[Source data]
....

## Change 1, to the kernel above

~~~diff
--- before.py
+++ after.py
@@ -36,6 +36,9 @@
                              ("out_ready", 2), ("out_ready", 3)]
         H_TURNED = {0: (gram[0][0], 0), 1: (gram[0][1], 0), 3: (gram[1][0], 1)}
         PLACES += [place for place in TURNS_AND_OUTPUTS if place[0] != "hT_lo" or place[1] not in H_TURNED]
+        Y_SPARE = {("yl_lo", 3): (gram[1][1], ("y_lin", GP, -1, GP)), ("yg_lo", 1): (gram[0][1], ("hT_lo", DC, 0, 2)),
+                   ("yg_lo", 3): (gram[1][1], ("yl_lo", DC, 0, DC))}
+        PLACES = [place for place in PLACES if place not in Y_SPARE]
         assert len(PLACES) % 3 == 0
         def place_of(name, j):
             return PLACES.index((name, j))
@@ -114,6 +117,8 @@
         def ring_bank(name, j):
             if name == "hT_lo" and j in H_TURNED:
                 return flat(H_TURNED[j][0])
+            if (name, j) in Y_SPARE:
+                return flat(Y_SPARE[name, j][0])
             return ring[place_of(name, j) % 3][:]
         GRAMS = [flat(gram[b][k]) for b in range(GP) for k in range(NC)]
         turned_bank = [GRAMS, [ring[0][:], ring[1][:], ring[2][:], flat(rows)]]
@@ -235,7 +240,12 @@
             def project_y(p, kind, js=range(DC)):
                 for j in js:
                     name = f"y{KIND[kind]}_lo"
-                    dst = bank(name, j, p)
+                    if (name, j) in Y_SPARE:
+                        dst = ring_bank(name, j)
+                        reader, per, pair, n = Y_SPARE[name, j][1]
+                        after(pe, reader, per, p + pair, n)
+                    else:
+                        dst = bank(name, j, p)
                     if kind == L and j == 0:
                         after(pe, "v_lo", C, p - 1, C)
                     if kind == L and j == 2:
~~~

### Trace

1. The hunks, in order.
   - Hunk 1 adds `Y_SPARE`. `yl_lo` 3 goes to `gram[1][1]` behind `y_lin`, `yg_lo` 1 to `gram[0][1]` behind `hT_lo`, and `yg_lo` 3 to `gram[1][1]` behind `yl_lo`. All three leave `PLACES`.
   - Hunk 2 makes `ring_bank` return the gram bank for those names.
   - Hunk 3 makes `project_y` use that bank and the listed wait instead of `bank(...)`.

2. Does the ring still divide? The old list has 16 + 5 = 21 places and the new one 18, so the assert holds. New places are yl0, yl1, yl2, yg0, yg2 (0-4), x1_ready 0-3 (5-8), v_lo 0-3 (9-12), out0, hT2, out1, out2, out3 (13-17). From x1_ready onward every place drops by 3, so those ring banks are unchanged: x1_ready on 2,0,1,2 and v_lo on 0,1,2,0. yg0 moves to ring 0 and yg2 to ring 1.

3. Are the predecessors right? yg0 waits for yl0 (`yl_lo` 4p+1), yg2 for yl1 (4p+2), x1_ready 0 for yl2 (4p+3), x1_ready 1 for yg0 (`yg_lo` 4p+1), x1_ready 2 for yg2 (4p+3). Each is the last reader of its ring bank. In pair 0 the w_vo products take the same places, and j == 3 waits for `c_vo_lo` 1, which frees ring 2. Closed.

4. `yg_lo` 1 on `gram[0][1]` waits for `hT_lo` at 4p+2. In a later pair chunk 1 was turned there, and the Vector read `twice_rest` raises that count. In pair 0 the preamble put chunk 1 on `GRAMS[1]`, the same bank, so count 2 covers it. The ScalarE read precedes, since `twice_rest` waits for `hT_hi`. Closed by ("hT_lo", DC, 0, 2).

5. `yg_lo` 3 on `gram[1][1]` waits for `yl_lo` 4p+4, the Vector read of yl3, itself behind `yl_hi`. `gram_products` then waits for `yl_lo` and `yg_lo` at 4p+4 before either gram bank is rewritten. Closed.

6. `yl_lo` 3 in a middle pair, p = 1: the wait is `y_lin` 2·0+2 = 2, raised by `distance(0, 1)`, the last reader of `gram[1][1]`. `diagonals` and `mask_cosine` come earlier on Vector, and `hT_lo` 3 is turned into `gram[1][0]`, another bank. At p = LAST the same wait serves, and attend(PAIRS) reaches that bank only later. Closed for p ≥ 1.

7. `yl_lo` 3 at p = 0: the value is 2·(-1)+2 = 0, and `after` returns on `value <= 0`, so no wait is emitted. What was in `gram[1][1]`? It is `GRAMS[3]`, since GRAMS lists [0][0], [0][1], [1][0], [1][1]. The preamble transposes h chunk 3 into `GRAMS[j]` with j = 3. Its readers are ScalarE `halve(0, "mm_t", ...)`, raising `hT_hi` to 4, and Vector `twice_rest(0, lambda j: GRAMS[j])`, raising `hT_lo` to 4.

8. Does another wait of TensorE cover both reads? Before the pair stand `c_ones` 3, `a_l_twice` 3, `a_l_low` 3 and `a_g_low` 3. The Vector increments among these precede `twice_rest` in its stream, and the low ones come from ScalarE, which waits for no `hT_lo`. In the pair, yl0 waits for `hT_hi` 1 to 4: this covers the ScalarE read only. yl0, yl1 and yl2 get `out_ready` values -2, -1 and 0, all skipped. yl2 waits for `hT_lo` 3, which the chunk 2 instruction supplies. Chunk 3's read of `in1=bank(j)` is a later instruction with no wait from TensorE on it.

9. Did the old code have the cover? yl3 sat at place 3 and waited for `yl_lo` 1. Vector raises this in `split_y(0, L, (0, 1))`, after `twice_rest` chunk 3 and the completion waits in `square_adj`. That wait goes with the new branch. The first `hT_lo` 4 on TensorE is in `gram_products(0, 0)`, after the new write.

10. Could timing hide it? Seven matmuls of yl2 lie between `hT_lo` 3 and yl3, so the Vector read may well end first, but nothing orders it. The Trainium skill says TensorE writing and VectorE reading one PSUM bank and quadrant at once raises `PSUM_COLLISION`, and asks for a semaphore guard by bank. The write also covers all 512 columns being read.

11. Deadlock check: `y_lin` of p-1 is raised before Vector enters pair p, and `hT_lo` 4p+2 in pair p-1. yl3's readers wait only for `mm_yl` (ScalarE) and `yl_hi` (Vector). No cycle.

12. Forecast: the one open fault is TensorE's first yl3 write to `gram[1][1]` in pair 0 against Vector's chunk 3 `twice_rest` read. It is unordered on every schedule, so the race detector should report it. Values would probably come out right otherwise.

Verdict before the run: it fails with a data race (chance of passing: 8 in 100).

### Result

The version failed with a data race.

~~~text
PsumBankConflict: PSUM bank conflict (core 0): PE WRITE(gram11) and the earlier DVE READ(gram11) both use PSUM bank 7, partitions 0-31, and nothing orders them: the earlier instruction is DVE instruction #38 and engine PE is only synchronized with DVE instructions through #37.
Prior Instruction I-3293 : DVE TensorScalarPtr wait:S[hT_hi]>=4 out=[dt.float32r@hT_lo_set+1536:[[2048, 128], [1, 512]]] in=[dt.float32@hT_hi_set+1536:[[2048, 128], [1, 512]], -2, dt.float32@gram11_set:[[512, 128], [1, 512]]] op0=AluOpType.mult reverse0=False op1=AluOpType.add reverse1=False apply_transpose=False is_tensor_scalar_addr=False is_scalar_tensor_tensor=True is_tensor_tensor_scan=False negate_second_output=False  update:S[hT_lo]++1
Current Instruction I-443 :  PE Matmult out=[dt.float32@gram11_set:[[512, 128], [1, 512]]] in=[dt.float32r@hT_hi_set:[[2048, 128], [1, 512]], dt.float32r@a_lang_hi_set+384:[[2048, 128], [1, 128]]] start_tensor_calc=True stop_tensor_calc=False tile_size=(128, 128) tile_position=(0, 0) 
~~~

....

— Action item —
Of all the lines in the data above, show only those that hold the word "kind".

— Exercise output —
             def project_y(p, kind, js=range(DC)):
                     name = f"y{KIND[kind]}_lo"
                     if kind == L and j == 0:
                     if kind == L and j == 2:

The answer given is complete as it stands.